Despite the valuable insights provided by this study, several limitations should be acknowledged. The cross-sectional design of our study precludes the establishment of temporal relationships between 25(OH)D deficiency, inflammatory markers, and obesity. Therefore, our conclusions should be interpreted with caution and require further validation through longitudinal studies. Additionally, while our analysis adjusted for several potential confounders, residual confounding may still exist. Future research should consider additional variables that may influence the relationship between 25(OH)D and obesity. Although our study provides valuable insights into the mediating role of inflammatory markers in the association between 25(OH)D deficiency and obesity in children and adolescents, it is crucial to acknowledge that using a body mass index (BMI) threshold of ≥ 30 kg/m² as a criterion for obesity in individuals aged 2–17 years is methodologically inappropriate. This criterion may result in misclassification, which could potentially affect the interpretation of our findings. Future studies should employ appropriate pediatric BMI percentiles to ensure accurate classification and yield more reliable results.

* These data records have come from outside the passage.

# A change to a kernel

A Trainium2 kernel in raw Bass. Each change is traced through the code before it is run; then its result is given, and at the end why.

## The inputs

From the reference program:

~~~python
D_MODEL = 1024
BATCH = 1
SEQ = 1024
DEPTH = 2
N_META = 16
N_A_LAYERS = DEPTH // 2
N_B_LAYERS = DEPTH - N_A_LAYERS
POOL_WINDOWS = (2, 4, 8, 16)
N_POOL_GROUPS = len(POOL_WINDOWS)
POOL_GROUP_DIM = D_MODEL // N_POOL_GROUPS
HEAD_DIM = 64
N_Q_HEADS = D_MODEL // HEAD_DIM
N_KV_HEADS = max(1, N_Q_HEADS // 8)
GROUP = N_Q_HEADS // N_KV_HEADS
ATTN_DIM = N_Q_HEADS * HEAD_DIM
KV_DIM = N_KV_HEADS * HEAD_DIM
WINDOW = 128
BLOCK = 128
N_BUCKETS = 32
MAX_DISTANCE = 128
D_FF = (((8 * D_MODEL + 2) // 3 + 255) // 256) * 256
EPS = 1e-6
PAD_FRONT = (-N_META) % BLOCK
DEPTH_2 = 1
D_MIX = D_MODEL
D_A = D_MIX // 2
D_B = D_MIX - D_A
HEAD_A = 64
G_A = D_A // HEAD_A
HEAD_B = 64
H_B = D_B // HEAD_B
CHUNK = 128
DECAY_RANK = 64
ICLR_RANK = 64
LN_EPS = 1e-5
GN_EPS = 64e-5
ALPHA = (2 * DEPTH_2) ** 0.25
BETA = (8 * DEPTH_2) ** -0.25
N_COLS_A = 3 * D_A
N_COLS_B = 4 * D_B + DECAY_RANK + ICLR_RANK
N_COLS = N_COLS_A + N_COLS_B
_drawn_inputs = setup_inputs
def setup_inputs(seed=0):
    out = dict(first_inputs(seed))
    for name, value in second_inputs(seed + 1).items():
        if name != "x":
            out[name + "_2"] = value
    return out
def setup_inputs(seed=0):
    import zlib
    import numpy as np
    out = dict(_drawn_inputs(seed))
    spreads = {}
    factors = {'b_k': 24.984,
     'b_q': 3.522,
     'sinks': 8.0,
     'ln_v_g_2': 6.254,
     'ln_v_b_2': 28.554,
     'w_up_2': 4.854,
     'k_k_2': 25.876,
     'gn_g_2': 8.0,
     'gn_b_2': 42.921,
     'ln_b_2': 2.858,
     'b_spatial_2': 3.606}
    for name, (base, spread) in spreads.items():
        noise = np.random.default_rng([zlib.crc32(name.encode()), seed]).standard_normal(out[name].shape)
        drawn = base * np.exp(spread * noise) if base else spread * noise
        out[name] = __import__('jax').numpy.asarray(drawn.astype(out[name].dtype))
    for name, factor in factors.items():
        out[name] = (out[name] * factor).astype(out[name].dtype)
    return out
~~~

Study novelty and contributions

This study retains a degree of innovativeness as it is the first to investigate the mediating role of inflammatory markers in the relationship between 25(OH)D deficiency and obesity in children and adolescents. The association between 25(OH)D deficiency and obesity involves complex metabolic interactions, including multiple mechanisms such as the inhibition of adipogenesis, regulation of energy expenditure, and control of inflammation. By elucidating the potential pathways through which 25(OH)D influences obesity, our findings offer new insights into the interaction between 25(OH)D and obesity. This research highlights the importance of considering inflammatory markers when assessing the impact of 25(OH)D on obesity risk.

Clinical implications and future research

Supplementing vitamin D may hold significant clinical potential for preventing and improving childhood obesity and its associated metabolic abnormalities. Given that obese children often exhibit lower levels of 25(OH)D, and that 25(OH)D deficiency is linked to an increased risk of obesity and its related diseases, appropriate vitamin D supplementation may enhance the health status of obese children. However, current research findings remain inconsistent, necessitating further randomized controlled trials to confirm the long-term effects of vitamin D supplementation in this population.